Drums bouncing and keyboards set on stun, Joel Fadness offers a
frenetic opus of electronic jazz.  Despite having held down gigs as a
drummer for several world, world fusion, Native American, and jazz
artists, Fadness has an obvious command over and ear for what works when it comes to computers and keyboards. Slightly kitschy, darting synth lines skip over largely strict, tight drums to form masses of thoughtful songs. While the music possesses some elements of modern IDM and breakbeat, it's also got serious reverence for the patterns of early electronic music and the sound of the synthesizer... not the sound of the synthesizer trying to be an acoustic instrument.  With this type of effort, it's pretty rare that all of the sounds coming out the keyboard are perfectly manufactured and pasted together in a way that's avoids cheesiness, even with its occasional glance back to 70s and 80s synth sounds.  It is a record that's easy to take seriously where others might be written off as a joke.  So listen to it, dance to it, dork out to it.

-CD Baby
CD Baby - CD Baby (Jan 13, 2007)
There's a commment on the webpage for Joel Fadness's CD which says "He is happy to be in a band that will never break up." I totally agree.
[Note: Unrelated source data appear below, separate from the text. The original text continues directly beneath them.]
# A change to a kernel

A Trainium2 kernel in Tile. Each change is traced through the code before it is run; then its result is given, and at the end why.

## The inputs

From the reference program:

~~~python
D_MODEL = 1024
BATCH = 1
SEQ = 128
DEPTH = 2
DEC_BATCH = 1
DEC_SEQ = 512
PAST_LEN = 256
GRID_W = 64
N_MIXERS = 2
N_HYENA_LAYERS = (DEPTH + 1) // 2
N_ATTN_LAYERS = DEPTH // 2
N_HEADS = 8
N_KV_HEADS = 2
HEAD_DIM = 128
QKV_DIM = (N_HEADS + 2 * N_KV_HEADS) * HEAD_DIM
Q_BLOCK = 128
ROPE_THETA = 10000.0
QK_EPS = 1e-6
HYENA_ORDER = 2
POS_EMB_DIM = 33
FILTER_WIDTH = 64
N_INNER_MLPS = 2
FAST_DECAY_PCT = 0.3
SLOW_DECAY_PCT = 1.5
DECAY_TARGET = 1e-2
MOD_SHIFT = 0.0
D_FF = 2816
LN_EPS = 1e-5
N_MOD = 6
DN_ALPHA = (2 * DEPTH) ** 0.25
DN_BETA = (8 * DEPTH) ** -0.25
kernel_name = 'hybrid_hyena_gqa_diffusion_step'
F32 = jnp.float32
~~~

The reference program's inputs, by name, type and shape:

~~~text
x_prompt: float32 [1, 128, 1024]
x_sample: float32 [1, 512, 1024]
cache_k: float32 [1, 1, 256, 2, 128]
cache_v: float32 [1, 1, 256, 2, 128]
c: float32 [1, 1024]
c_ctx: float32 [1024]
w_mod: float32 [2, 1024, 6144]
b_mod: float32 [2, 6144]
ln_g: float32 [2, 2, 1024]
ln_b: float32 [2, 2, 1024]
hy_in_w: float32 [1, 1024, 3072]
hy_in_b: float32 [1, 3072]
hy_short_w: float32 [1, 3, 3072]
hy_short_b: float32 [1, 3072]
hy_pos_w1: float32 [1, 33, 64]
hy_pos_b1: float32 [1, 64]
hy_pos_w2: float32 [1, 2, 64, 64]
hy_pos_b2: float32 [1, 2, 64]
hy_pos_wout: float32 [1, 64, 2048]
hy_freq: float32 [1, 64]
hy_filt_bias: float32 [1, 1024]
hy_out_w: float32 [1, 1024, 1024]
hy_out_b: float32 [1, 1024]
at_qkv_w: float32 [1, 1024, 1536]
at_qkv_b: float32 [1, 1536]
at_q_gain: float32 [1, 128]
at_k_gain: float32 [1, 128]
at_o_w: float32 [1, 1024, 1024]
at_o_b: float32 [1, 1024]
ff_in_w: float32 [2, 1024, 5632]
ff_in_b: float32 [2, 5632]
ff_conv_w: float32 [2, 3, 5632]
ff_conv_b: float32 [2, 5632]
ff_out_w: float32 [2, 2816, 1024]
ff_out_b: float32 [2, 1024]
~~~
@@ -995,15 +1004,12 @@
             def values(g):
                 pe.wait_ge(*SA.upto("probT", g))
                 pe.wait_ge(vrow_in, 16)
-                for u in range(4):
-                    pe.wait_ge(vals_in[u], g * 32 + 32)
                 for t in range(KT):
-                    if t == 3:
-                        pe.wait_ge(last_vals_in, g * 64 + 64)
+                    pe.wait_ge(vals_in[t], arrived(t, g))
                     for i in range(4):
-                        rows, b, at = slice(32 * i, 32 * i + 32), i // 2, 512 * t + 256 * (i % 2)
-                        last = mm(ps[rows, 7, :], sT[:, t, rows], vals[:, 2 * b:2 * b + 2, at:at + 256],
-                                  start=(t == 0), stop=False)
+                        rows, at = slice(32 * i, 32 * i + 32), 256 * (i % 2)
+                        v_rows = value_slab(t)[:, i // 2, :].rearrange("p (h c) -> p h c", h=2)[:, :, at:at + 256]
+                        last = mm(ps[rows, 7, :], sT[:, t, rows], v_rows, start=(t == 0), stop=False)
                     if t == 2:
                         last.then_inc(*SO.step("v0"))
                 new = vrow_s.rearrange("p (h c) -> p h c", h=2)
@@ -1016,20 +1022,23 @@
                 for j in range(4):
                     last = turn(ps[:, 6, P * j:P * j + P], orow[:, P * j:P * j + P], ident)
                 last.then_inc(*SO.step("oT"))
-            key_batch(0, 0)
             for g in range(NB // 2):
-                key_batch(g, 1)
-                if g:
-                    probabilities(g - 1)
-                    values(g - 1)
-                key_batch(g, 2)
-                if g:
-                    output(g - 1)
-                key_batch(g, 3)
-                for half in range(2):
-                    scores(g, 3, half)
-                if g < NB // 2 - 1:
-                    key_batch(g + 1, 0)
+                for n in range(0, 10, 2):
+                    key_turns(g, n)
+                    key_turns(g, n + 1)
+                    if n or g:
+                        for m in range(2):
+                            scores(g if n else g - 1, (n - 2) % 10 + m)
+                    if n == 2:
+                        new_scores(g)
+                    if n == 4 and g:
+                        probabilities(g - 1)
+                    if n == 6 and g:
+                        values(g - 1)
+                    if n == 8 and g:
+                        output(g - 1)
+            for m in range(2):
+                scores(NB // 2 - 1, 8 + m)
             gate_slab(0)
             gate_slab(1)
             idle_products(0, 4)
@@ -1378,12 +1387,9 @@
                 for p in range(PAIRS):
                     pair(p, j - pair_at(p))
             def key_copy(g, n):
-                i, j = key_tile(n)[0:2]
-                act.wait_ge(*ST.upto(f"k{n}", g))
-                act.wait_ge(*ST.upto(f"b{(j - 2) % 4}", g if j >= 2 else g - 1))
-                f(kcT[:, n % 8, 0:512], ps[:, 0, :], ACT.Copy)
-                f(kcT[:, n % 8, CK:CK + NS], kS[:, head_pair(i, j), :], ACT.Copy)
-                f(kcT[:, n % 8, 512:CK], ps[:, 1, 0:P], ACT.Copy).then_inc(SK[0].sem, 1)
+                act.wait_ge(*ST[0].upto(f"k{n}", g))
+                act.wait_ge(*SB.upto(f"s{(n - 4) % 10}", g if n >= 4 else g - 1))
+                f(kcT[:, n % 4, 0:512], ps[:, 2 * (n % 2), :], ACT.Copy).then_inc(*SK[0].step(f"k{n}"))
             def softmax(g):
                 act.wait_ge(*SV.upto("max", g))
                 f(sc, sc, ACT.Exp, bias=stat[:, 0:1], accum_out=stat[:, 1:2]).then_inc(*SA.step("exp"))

Fadness is a one-man band/phenomenon. In truth, he plays everything that is heard on Dynokaleido (Bitbang), an amazing 14-song instrumental journey which has him moving from jazz/funk fusion to quirky pop to electronica. In a track like "No Cho" he does the kind of music that Herbie Hancock has done recently, but better. The core of what he does seems to be the drums, and no matter what the context he knows exactly what he's doing. I've read before that when musicians go out out to play everything, the music sometimes lacks the spontaneous feeling that a band recording (i.e. various members in the studio or in a live setting at the same time) can have. I didn't feel that here, one could easily imagine what this could sound like with a group of musicians, but the quality of the musicianship, the compositions, and the songs themselves are extremely good for a one-man operation. "Romper" has him bringing out the Hammond B-3 for a bit of MMW-like funk. There are brief hints of "programming" (thus the electronica tag) but the album was recorded primarily with real instruments, no uploading or downloading involved. Good for listening, good for dancing, good for meditative purposes. It's just good, and it's *that good*.